ГЛАВА 2 ПОЛИЦЕЙСКИЙ РЕПОРТЕР

We use cookies. Read the Privacy and Cookie Policy

ГЛАВА 2

ПОЛИЦЕЙСКИЙ РЕПОРТЕР

Когда туман снижался, он обнажал холм Главной больницы, от которой несло, казалось, всеми антисептическими запахами.

Э. Хемингуэй, Из письма

Вот и пришла последняя весна его школьной жизни. Это была весна 1917 года. Где-то за океаном, в Европе, уже третий год шла мировая война, в которой Соединенные Штаты не участвовали. Где-то в далекой России этой весной сбросили царя. Но в доме Хемингуэев на Норт-Кенильворт-авеню главной проблемой, которая волновала этой весной семью, была проблема будущего устройства их старшего сына Эрнеста. Традиции обеих семей — и Хемингуэев и Холлов — требовали, чтобы мальчик, окончив школу, поступил в университет, потом нашел себе пристойное занятие, обзавелся семьей и жил тихо, выполняя свои обязанности христианина и воспитывая своих детей в духе смирения и добродетели.

Этот разговор возникал с методической последовательностью каждый день. Отец и мать выступали единым фронтом. Они напоминали Эрнесту, что бабушка и дедушка Хемингуэи учились в университете в Уитоне, что брат матери Лестер Холл окончил Амхарский университет, а отец, его братья и сестры учились в Оберлине.

Эрнест большей частью отмалчивался. Он сам не знал, что он хочет делать после окончания школы. Но зато он твердо знал, чего он не хочет делать. Он не хотел жить такой жизнью, какой жили его родители и все остальное население Оук-Парка. Эта пресная, добропорядочная жизнь его совершенно не устраивала. Он чувствовал в себе силы и хотел испробовать их, хотел увидеть мир, окунуться в другую жизнь, потрогать ее своими руками, потолкаться в ней, подраться, если нужно. Он только не знал, как это осуществить. Поэтому он пока уходил от этих разговоров и ничего не отвечал родителям на их настойчивые вопросы.

Оставался месяц до выпускных экзаменов, когда в апреле Соединенные Штаты вступили в войну. И сразу все переменилось. Война, казавшаяся американцам чем-то отдаленным и малореальным, вдруг приблизилась и стала их войной.
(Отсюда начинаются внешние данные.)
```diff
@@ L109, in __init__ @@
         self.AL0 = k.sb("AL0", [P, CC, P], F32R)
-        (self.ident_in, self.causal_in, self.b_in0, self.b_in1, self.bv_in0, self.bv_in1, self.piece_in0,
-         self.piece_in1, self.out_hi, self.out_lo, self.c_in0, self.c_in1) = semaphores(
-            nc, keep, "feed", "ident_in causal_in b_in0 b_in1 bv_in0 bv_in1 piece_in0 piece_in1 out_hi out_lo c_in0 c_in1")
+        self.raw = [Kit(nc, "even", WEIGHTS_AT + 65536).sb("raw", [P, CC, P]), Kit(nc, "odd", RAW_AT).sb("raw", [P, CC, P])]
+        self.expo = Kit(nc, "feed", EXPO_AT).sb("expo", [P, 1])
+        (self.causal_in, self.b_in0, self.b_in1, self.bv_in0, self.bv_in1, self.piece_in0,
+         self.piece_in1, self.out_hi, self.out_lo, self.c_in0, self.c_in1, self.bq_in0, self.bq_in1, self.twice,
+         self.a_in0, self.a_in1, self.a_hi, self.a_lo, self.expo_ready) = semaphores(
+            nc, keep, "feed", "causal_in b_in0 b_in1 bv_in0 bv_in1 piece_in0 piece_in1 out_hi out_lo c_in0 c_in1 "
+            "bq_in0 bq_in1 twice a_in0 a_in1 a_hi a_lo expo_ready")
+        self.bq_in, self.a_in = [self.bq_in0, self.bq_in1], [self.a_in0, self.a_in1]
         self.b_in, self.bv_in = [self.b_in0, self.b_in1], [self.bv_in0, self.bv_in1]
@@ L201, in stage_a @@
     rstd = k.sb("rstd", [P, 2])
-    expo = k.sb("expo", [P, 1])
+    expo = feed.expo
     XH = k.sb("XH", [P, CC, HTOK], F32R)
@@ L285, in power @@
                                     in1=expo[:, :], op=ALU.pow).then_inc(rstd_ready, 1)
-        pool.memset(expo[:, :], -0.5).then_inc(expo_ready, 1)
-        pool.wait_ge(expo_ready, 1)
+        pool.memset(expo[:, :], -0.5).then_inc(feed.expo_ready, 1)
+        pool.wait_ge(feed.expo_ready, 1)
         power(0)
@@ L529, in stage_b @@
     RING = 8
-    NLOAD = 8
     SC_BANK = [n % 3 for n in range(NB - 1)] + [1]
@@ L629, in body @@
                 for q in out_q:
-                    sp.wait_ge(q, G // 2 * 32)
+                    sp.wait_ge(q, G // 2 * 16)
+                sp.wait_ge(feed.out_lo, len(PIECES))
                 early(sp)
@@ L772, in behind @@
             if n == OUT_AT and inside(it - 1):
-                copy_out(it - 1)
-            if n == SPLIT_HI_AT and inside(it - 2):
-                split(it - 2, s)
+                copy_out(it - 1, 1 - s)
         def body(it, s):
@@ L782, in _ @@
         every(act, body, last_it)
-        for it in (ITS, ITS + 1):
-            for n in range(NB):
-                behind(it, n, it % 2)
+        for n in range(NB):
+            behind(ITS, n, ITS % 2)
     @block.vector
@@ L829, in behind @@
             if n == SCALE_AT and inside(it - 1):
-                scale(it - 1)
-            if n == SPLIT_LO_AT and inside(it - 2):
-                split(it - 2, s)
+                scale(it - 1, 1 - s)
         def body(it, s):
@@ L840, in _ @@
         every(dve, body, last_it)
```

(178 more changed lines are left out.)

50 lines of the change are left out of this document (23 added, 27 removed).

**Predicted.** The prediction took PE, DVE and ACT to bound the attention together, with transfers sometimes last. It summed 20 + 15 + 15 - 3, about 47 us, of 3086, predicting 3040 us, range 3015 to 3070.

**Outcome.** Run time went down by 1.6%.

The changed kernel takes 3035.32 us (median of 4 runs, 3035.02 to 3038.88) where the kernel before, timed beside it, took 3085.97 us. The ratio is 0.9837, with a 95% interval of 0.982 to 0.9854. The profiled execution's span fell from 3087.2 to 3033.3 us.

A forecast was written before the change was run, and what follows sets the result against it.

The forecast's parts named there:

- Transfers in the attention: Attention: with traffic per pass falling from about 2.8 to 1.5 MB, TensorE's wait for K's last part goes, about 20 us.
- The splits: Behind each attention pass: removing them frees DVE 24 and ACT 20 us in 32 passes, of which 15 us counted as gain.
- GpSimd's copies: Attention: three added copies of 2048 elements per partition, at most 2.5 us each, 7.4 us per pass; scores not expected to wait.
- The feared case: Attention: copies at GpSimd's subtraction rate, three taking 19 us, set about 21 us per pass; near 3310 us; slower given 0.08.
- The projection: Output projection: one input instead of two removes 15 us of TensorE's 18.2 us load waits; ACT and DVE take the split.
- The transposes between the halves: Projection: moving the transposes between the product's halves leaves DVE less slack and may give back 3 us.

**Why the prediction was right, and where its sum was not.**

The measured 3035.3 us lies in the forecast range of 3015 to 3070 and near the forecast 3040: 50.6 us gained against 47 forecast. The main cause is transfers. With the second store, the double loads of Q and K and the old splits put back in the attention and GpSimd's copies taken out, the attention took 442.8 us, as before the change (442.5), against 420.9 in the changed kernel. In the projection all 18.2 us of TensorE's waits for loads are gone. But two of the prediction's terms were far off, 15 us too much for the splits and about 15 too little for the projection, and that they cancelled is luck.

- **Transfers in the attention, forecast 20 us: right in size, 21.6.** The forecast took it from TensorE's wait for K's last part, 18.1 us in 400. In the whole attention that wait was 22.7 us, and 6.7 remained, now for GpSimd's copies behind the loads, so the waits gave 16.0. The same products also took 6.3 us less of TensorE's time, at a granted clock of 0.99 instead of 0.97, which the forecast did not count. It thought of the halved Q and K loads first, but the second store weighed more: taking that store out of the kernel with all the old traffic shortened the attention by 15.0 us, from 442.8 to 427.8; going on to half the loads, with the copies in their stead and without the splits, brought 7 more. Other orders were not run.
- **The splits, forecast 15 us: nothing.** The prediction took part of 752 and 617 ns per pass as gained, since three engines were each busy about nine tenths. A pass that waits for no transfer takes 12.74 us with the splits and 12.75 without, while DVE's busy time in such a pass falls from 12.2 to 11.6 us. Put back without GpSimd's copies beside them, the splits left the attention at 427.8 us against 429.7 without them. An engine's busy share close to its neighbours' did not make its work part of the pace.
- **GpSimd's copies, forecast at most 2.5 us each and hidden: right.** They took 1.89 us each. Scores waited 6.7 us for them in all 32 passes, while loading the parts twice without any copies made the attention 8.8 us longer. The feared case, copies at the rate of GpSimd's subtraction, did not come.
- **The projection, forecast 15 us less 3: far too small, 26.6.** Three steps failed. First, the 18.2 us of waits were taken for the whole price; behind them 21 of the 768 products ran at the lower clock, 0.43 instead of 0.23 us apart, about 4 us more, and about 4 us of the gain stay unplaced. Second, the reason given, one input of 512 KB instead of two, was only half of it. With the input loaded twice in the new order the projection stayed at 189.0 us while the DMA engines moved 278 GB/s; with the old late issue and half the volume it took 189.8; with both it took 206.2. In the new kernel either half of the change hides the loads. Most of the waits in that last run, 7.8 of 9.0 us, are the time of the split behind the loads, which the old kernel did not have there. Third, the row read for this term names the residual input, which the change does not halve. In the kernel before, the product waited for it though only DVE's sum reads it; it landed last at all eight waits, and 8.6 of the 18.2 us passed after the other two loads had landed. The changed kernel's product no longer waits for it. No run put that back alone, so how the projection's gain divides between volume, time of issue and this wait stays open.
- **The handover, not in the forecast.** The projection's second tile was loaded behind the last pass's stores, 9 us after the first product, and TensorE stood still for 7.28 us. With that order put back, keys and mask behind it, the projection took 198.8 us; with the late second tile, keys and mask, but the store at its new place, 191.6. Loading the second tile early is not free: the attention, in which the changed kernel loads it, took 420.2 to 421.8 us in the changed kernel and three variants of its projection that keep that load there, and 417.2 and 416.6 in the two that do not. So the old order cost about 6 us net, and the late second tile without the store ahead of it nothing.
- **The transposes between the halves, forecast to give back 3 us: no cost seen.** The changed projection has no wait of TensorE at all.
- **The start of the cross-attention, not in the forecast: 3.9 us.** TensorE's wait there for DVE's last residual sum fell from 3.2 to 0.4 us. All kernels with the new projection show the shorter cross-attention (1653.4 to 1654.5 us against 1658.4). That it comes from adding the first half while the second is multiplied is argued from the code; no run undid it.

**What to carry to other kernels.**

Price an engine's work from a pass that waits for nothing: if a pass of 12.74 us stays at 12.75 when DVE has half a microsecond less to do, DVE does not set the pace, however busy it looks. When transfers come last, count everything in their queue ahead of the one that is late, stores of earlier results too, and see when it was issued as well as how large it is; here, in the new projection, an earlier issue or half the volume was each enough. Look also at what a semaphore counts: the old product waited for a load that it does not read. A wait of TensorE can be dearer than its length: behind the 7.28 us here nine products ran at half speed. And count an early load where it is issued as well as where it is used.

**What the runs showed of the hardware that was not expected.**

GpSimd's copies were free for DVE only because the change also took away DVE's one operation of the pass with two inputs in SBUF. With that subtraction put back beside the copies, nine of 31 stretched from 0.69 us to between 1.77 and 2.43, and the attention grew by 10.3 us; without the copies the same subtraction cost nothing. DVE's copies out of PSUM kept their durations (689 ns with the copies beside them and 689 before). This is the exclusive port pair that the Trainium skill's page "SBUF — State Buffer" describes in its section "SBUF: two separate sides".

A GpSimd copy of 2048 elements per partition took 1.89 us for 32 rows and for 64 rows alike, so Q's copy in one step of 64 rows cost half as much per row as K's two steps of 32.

Мальчики уже не думали об экзаменах. Какое все это могло иметь значение, когда их ждали военные подвиги, приключения и слава. Газеты призывали их надеть военную форму и идти «защищать цивилизацию от варварства гуннов». В распаленном воображении мальчиков уже возникали прекрасные француженки, которых им предстоит спасать и которые, конечно, оценят по достоинству рыцарство этих замечательных парней из Нового Света, примчавшихся на их спасение.

Едва ли не самым пылким среди этих горячих голов был Эрнест Хемингуэй. Вопрос о том, что делать после окончания школы, решался сам собой. О каком, к черту, университете можно говорить, когда открывается такая блестящая перспектива, как война! Энергия, клокотавшая в нем, искала выхода, он жаждал действия, риска, опасности, возможности проявить себя. Война сулила все это, и Эрнест твердо заявил о своем намерении идти в армию.

Однако его энтузиазм натолкнулся на непреодолимое сопротивление родителей. «Мальчик слишком молод», — заявил отец, и переубедить его оказалось невозможным. А перешагнуть через мнение отца Эрнест еще не мог. Но решимость уйти из дому, завоевать свободу зрела в нем. В эти месяцы он не раз говорил об этом своей сестре Марселине. Пусть ему не разрешают уйти на войну, но из дому он все равно уйдет и будет жить своей собственной самостоятельной жизнью.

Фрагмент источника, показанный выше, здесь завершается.